Well, basically you'd rewrite it to use StreamReader and ReadLine, then for each line you'd have to decide if the line would take your file beyond it's max size, and if it didn't write it to the file, and if it did, start a new file.
Tuesday, July 12, 2011 4:02 AM
i already split it out..but it takes time..my file size is more than 2-3G..even to split also need time, not even read and insert into db yet.. any suggestion to read csv file and store to mysql database in efficient/fastest way?? pls help..TQ
Tuesday, July 12, 2011 8:44 AM | 1 vote
Hi,
Steps the achieve the goal :
- Find the size of temp.txt and divide it by 500. This will help you decide you got to split in how many files. Like 1209/500 = 2.41, so you will need 3 files.
- Create a StringBuffer and start reading line by line using ReadLine of StreamReader.
- On reading each line calculate the size of StringBuffer in bytes. If it is < 500, thne continue reading and storing. If it turned > 500 remove the last line from StringBuffer.
- Copy the StringBuffer contents in a file# respectively.
- Continue reading lines till you have reached EOF and saving in file. Repeat 3 & 4 steps.
Step 3 can be done in another way also :
StringBuffer sb = new StringBuffer();
line = streamReader.ReadLine();
sb_bytes = // Find the byte size of sb
line_bytes = // Find the byte size of line
if ( (sb_bytes + line_bytes) <= 500)
sb.Append(line)
else
// Write to File
Hope this helps. If you hae ny concern feel free to ask.
Thanks
If you find any answer helpful, then click "Vote As Helpful" and if it also solves your question then also click "Mark As Answer".
Tuesday, July 12, 2011 10:20 AM
Hi!
Can you please test this code:
Public Function SplitFile(ByVal Filename As String, ByVal RecordsToRead As Integer, ByVal Parts As Integer) As Boolean
Dim filesname As String = Nothing
Dim data() As String = IO.File.ReadAllLines(Filename)
If (Parts * RecordsToRead <= data.Length) Then
Dim portion(RecordsToRead - 1) As String
For i As Integer = 0 To Parts - 1
Array.ConstrainedCopy(data, RecordsToRead * i, portion, 0, RecordsToRead)

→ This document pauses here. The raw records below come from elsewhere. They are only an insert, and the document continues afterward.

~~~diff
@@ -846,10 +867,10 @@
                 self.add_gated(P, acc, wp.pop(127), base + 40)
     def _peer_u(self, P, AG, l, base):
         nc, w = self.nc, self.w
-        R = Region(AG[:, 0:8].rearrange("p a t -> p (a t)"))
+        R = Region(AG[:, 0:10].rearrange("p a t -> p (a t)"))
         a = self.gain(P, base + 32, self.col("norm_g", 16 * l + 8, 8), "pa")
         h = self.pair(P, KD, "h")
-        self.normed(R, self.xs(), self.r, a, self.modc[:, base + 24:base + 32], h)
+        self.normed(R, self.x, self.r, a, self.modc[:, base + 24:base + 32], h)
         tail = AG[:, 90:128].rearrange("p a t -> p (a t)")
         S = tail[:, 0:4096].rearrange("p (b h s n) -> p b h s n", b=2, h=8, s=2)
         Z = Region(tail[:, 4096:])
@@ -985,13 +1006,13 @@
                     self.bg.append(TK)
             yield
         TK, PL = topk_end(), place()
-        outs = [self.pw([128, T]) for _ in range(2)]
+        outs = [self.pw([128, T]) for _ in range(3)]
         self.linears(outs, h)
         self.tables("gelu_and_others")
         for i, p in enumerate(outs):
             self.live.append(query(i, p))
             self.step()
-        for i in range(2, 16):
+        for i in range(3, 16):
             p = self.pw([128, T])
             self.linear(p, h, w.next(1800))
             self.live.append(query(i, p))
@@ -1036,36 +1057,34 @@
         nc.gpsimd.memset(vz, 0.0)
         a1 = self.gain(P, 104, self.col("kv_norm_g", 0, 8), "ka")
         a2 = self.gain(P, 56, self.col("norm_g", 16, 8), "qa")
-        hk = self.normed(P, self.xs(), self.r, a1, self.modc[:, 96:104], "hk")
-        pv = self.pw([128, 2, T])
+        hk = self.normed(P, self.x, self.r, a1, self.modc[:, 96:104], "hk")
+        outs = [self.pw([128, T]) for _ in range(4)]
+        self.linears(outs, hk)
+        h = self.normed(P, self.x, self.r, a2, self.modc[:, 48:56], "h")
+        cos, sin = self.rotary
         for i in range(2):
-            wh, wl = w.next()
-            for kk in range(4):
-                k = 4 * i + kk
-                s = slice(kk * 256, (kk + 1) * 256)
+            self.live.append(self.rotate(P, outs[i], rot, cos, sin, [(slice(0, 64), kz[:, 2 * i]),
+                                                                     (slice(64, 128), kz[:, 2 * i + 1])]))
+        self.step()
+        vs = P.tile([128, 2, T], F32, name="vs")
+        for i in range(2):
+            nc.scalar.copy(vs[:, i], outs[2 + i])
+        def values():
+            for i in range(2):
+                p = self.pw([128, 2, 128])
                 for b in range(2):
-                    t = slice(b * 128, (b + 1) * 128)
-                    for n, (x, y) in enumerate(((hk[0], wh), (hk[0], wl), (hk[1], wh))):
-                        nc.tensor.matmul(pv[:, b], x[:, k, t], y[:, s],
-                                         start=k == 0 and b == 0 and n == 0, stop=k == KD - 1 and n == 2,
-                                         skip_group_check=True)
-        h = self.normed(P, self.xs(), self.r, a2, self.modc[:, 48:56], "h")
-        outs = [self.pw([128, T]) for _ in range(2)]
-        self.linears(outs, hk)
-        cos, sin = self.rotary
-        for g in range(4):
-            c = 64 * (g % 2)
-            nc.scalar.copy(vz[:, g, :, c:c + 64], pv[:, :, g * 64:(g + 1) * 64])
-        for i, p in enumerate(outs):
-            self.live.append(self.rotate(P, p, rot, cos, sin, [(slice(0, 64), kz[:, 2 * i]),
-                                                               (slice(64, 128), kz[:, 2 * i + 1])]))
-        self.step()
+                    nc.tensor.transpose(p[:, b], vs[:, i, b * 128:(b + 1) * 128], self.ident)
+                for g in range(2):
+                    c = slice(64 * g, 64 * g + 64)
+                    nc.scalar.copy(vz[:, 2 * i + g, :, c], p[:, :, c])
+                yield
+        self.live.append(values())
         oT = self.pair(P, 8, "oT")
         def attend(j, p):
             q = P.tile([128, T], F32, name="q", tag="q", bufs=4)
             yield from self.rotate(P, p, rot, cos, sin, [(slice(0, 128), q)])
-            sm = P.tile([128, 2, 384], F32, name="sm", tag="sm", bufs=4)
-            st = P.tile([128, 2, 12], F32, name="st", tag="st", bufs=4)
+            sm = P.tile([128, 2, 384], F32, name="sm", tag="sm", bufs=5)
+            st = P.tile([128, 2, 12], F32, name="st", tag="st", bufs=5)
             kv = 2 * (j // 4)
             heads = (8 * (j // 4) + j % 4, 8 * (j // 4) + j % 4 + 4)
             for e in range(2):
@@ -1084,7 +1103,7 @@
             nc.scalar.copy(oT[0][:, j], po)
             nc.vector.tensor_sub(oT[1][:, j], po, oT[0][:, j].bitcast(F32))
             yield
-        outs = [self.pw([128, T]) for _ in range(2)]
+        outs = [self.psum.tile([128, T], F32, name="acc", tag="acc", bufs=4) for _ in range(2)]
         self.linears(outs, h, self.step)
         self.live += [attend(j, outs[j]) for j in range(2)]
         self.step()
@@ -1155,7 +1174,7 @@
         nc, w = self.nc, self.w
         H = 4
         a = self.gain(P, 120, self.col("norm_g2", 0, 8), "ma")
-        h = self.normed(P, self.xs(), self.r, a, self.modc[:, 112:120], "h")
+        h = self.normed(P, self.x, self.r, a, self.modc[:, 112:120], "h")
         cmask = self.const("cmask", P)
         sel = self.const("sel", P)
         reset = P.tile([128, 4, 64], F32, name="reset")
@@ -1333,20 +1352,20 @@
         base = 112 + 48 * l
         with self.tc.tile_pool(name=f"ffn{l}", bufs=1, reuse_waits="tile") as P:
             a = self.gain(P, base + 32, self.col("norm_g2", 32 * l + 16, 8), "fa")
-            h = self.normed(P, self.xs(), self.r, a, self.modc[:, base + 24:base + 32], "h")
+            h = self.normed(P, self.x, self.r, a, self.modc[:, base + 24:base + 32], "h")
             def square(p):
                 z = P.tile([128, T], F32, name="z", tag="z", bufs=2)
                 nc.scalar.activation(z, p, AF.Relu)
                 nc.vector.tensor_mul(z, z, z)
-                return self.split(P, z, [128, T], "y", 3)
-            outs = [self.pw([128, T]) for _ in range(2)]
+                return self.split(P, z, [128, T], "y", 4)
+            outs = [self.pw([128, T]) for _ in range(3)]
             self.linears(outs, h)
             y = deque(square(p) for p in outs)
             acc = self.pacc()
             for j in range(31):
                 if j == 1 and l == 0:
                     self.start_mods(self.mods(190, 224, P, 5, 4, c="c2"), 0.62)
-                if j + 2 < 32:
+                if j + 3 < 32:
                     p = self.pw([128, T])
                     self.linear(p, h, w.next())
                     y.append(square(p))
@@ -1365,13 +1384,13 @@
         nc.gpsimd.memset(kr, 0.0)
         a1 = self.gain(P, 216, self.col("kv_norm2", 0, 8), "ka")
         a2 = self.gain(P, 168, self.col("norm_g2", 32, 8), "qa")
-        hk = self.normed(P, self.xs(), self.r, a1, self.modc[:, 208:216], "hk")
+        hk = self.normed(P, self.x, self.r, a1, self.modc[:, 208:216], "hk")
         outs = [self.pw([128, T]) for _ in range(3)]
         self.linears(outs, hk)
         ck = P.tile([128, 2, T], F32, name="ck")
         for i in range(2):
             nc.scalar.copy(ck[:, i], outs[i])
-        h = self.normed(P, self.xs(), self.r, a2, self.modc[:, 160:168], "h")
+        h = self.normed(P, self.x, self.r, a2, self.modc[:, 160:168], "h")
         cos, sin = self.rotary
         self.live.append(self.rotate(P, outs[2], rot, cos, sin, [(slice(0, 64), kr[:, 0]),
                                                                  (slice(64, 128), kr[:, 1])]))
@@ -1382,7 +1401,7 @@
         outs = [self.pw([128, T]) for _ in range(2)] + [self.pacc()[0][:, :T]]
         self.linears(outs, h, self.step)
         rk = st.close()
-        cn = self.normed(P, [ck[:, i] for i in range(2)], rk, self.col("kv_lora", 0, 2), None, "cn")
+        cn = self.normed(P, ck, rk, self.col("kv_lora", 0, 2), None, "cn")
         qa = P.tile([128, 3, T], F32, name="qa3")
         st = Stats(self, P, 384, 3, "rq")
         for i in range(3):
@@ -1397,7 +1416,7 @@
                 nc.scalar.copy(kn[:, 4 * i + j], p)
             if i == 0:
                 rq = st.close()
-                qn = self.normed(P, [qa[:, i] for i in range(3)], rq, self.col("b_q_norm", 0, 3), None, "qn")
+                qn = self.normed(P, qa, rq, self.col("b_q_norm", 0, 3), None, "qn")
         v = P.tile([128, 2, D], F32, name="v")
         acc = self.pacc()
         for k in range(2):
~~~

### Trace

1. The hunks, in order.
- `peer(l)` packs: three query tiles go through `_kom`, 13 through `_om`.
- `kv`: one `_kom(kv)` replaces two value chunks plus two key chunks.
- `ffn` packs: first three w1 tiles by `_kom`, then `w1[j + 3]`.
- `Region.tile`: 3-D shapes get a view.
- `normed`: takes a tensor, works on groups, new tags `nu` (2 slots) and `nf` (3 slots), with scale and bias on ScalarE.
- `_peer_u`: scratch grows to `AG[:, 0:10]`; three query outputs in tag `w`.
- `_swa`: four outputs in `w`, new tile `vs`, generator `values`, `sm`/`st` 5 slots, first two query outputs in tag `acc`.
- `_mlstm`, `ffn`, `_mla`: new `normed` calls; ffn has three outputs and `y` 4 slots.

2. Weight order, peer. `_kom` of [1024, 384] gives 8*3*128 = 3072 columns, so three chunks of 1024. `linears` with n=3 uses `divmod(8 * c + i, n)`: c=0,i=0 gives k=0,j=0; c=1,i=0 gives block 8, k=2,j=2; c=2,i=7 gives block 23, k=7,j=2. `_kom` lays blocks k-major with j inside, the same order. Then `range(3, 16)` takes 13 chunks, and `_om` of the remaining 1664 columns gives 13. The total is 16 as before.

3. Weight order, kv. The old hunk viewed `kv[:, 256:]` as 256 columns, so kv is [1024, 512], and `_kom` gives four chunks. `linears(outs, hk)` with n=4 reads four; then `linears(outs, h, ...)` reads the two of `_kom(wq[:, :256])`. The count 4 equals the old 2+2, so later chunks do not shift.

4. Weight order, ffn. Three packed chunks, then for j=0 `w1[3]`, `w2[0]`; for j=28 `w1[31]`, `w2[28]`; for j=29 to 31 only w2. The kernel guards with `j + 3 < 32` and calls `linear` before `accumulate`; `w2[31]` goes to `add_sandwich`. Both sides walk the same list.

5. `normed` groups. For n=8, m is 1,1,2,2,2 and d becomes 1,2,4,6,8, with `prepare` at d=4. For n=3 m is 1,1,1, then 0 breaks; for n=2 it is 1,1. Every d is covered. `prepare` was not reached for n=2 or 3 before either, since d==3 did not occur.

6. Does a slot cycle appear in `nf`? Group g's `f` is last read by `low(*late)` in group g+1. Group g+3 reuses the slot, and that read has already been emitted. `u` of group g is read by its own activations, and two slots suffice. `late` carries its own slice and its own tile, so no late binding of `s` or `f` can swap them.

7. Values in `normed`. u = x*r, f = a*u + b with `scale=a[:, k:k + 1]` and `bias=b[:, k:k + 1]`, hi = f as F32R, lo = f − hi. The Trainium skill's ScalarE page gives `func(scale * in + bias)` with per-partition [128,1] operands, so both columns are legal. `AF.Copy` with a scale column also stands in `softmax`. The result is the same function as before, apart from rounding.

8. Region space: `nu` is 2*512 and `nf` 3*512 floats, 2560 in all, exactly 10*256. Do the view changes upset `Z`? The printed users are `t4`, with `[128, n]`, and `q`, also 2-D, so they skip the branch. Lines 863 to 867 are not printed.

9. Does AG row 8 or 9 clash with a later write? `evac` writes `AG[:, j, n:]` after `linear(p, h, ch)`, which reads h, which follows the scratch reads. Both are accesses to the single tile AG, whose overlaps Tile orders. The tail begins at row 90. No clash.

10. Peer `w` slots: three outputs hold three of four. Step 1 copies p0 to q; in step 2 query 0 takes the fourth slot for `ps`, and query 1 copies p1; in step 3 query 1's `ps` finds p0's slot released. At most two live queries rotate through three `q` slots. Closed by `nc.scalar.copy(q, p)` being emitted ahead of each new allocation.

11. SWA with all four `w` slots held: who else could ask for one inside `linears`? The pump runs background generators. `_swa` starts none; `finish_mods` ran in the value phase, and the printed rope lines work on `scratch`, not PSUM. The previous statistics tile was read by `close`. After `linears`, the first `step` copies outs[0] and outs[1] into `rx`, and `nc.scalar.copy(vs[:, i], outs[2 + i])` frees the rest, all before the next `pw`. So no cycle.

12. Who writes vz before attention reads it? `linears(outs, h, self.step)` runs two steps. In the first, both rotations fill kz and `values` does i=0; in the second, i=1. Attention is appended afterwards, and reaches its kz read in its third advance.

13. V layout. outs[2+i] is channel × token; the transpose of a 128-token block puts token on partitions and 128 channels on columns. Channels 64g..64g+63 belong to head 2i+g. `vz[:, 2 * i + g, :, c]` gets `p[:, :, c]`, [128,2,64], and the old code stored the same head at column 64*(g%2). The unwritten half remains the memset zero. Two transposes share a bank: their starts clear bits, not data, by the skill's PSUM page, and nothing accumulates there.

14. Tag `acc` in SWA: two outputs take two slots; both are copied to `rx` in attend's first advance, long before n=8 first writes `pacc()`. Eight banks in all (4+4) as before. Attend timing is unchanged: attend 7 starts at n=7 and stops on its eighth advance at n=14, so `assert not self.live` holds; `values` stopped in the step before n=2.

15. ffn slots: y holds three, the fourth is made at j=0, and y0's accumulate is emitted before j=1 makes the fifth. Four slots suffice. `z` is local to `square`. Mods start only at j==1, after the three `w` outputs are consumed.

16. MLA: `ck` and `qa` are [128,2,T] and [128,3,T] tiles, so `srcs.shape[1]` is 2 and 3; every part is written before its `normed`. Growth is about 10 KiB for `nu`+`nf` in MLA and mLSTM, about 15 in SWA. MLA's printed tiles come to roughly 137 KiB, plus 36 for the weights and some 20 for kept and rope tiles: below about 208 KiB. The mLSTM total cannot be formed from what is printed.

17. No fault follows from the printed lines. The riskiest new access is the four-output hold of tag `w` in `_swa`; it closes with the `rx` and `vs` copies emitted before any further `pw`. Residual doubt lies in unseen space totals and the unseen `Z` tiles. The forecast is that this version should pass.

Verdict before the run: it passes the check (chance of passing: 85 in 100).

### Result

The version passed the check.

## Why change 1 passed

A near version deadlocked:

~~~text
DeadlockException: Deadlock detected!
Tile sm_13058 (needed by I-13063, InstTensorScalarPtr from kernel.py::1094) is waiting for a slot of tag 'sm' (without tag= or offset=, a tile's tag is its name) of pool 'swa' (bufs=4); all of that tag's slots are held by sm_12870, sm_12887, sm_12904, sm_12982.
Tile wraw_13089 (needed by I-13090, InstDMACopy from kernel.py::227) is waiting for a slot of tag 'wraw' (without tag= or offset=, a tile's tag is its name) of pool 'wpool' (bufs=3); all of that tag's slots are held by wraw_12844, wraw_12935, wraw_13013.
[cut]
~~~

Array.Clear(data, 0, RecordsToRead)
IO.File.WriteAllText(Filename.Replace(".", i + 1 & "."), String.Join(vbCrLf, portion))
Next
Else
Return False
End If
Return True
End Function
Here 'Filename' is the name of file, 'RecordsToRead' is the number of records you want to read from a file and put it into a new file, 'Parts' in how many files you want to create. this can put some light on your issue to resolve.
regards,
Shahan
Friday, September 28, 2012 1:22 PM
Thank you so much with your code and some others I came up with the following solution! I have added a link at the bottom to some code I wrote that used some of the logic from this page. I figured I'd give honor where honor was due! Thanks!

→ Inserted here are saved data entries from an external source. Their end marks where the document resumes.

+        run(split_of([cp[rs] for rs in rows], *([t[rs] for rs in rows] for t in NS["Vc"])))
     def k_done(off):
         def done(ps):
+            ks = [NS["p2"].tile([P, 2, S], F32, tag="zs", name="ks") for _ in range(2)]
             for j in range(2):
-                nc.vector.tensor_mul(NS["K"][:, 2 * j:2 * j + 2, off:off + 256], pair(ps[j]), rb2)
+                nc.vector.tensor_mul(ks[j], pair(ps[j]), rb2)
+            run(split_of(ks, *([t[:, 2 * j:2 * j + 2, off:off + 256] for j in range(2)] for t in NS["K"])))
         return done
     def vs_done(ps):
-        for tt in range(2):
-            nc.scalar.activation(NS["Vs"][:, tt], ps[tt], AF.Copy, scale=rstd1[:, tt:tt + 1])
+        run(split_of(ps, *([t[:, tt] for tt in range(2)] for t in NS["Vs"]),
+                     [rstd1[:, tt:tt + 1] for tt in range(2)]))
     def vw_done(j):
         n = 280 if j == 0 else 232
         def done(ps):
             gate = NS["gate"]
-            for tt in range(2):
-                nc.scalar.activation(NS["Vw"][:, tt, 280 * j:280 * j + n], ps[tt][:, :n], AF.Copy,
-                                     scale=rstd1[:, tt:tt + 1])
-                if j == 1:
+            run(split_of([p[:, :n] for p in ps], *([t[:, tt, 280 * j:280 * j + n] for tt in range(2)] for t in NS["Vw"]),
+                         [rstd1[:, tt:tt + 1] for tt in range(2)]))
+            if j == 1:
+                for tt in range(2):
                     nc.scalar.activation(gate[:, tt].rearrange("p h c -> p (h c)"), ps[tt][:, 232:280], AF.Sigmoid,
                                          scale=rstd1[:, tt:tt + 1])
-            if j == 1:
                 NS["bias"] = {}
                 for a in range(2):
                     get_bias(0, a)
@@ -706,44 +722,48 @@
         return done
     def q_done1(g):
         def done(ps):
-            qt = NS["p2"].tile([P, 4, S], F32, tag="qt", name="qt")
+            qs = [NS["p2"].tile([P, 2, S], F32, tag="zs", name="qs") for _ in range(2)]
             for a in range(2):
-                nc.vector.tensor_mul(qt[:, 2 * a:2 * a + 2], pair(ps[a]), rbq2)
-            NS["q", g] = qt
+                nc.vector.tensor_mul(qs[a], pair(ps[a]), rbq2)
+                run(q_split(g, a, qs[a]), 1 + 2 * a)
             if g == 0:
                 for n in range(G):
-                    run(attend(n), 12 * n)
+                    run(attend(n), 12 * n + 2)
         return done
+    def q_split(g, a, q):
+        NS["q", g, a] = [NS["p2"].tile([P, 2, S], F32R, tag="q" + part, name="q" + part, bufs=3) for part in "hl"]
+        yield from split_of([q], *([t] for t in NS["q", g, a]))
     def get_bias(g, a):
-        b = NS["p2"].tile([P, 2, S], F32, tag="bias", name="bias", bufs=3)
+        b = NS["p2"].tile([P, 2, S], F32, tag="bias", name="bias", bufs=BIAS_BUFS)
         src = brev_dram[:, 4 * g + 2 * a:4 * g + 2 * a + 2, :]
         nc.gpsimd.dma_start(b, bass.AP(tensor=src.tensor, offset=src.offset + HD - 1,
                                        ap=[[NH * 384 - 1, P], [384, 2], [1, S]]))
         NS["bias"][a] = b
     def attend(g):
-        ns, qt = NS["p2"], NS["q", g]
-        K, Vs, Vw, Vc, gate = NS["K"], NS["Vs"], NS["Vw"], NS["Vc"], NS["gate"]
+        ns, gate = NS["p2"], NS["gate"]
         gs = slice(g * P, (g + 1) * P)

Below is a explanation about what I needed:
Try This, I wrote this because I have some very large '|' delimited files that have \r\n inside of some of the columns and I needed to use \r\n as the end of the line delimiter. I was trying to import some files using SSIS packages but because of some corrupted data in the files I was unable to. The File was over 5 GB so it was too large to open and manually fix. I found the answer through looking through lots of Forums to understand how streams work and ended up coming up with a solution that reads each character in a file and spits out the line based on the definitions I added into it. this is for use in a Command Line Application, complete with help :). I hope this helps some other people out, I haven't found a solution quite like it anywhere else, although the ideas were inspired by this forum and others.